> **TASK DESCRIPTION**:
Beneath this instruction is a listing. Transcribe from it only the stretch from the line with "A forecast was" through the line with "- the longer", both end lines included, exactly as written.

> **INFORMATION GIVEN**:
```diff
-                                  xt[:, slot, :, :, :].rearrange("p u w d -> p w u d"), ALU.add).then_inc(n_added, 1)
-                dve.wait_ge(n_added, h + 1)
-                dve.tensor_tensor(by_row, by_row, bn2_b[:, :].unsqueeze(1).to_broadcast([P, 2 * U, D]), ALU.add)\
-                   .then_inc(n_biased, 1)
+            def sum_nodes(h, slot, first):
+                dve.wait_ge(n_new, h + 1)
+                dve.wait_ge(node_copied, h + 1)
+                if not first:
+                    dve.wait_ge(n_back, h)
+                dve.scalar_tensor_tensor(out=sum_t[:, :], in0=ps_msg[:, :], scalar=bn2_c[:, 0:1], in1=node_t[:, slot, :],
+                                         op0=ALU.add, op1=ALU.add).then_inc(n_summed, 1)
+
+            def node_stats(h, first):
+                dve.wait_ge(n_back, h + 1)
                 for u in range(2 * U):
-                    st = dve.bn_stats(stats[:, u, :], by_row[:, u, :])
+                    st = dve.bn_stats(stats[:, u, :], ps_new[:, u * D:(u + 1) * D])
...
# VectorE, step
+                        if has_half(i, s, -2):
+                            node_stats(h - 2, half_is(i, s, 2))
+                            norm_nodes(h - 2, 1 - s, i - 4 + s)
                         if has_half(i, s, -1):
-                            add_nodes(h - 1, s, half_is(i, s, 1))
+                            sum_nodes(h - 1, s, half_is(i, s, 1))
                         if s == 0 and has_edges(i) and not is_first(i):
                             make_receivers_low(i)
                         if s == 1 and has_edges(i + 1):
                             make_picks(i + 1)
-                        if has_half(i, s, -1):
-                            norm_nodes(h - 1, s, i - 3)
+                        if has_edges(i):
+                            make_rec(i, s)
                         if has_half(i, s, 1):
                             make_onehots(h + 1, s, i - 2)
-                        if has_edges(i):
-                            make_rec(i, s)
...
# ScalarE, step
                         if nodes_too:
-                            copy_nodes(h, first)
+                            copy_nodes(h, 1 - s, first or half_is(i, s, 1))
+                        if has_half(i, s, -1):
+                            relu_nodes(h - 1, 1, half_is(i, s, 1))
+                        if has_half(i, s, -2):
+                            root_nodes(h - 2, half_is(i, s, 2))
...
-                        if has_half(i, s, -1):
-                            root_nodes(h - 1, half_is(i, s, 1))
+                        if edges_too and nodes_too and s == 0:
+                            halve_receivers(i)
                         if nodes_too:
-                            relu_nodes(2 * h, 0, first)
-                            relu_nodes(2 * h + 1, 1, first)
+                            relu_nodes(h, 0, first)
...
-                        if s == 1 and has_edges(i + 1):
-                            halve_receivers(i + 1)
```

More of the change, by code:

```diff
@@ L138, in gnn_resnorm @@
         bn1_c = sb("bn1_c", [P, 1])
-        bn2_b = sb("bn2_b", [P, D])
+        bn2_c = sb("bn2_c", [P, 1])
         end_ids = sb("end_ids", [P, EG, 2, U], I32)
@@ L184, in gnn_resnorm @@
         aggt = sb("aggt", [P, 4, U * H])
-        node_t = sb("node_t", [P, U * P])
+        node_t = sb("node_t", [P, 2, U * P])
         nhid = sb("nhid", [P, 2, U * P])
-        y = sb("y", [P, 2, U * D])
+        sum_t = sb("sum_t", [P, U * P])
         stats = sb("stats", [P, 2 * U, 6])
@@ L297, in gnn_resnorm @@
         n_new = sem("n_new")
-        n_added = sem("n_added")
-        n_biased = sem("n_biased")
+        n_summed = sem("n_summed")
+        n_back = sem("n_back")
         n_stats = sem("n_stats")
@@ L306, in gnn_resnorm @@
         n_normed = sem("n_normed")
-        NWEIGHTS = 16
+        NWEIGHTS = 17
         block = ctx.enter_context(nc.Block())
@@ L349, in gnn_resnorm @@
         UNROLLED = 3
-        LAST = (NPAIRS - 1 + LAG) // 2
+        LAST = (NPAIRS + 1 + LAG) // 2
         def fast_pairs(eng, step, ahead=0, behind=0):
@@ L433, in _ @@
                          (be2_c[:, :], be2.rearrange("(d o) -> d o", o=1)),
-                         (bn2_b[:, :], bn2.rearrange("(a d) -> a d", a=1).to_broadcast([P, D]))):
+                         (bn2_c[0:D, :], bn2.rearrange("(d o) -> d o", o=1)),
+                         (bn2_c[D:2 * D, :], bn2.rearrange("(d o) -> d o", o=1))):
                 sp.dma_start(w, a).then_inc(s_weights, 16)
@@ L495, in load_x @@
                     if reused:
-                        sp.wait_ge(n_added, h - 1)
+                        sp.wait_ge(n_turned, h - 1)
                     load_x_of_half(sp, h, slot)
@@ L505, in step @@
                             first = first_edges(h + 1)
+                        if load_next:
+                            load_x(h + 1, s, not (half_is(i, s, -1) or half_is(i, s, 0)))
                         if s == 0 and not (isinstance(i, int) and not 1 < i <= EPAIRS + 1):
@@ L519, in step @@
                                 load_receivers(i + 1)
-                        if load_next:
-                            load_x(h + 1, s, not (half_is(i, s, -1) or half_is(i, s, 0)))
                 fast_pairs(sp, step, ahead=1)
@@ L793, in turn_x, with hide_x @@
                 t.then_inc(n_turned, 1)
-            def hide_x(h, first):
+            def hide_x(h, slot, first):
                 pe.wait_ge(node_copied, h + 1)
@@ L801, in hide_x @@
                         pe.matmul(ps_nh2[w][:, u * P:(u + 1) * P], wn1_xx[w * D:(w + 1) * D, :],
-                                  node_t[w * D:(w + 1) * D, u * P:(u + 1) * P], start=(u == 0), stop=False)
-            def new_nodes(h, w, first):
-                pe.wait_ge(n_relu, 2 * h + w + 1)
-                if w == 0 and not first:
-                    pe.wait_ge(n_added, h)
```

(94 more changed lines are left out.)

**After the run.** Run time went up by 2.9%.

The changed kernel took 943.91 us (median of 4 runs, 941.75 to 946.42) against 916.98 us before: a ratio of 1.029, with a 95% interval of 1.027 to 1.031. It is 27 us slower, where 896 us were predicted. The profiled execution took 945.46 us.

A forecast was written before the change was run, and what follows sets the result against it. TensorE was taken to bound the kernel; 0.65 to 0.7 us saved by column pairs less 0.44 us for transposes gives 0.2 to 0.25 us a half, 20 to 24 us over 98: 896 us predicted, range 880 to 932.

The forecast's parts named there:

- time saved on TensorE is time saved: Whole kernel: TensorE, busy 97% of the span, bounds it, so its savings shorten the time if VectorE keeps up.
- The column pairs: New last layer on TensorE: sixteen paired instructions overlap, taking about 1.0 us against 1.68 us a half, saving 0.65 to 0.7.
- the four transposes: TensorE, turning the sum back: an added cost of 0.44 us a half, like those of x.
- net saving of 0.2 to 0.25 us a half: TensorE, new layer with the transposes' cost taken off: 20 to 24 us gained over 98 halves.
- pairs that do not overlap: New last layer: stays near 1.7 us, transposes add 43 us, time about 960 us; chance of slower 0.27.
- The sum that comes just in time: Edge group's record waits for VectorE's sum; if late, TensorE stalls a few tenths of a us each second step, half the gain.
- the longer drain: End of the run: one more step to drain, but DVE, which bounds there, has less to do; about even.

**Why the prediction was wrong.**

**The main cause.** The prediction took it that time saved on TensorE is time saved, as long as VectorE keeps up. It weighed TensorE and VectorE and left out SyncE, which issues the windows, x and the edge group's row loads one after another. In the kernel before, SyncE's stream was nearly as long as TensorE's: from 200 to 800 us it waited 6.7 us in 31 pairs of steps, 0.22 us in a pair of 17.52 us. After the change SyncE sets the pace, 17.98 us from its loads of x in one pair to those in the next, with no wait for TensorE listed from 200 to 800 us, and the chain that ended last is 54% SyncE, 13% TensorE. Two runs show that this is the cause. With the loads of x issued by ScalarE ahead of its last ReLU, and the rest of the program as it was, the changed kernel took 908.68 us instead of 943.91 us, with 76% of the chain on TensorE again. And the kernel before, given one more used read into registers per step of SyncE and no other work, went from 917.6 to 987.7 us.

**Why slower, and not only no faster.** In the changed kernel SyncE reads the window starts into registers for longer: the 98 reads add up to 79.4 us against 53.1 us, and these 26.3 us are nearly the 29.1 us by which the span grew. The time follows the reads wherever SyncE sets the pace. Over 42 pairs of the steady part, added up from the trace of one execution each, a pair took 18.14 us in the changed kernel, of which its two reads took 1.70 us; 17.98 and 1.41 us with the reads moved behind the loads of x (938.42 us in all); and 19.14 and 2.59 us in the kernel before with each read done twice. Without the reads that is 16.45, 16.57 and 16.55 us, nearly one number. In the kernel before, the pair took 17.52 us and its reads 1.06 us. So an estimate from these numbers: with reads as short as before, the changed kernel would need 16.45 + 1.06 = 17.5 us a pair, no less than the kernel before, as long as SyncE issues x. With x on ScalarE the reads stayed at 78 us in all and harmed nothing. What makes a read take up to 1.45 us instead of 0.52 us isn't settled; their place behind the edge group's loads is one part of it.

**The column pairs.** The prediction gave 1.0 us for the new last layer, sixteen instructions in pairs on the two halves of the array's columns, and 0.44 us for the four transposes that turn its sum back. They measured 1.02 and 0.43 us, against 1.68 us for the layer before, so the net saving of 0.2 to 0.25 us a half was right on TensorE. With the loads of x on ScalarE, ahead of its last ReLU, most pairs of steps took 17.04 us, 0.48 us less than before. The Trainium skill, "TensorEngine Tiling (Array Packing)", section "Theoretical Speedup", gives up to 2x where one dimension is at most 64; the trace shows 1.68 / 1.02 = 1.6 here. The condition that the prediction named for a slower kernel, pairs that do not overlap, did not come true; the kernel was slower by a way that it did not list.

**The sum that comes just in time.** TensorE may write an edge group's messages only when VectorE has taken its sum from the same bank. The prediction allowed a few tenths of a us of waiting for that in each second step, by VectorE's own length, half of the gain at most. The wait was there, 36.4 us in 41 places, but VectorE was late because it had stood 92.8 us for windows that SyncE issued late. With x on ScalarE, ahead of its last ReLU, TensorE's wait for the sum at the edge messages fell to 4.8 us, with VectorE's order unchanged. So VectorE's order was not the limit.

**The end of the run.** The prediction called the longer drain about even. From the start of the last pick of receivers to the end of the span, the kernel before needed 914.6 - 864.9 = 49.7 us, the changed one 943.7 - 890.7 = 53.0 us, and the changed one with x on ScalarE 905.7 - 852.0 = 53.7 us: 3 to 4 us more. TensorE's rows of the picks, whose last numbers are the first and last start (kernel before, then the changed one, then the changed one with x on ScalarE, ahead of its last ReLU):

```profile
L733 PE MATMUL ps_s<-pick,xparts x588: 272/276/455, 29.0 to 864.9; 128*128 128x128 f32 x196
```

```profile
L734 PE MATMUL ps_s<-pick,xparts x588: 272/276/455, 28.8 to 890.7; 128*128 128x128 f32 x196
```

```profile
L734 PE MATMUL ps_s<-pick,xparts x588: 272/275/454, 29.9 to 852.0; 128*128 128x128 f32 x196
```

> **EXPECTED OUTPUT**:
A forecast was written before the change was run, and what follows sets the result against it. TensorE was taken to bound the kernel; 0.65 to 0.7 us saved by column pairs less 0.44 us for transposes gives 0.2 to 0.25 us a half, 20 to 24 us over 98: 896 us predicted, range 880 to 932.

The forecast's parts named there:

- time saved on TensorE is time saved: Whole kernel: TensorE, busy 97% of the span, bounds it, so its savings shorten the time if VectorE keeps up.
- The column pairs: New last layer on TensorE: sixteen paired instructions overlap, taking about 1.0 us against 1.68 us a half, saving 0.65 to 0.7.
- the four transposes: TensorE, turning the sum back: an added cost of 0.44 us a half, like those of x.
- net saving of 0.2 to 0.25 us a half: TensorE, new layer with the transposes' cost taken off: 20 to 24 us gained over 98 halves.
- pairs that do not overlap: New last layer: stays near 1.7 us, transposes add 43 us, time about 960 us; chance of slower 0.27.
- The sum that comes just in time: Edge group's record waits for VectorE's sum; if late, TensorE stalls a few tenths of a us each second step, half the gain.
- the longer drain: End of the run: one more step to drain, but DVE, which bounds there, has less to do; about even.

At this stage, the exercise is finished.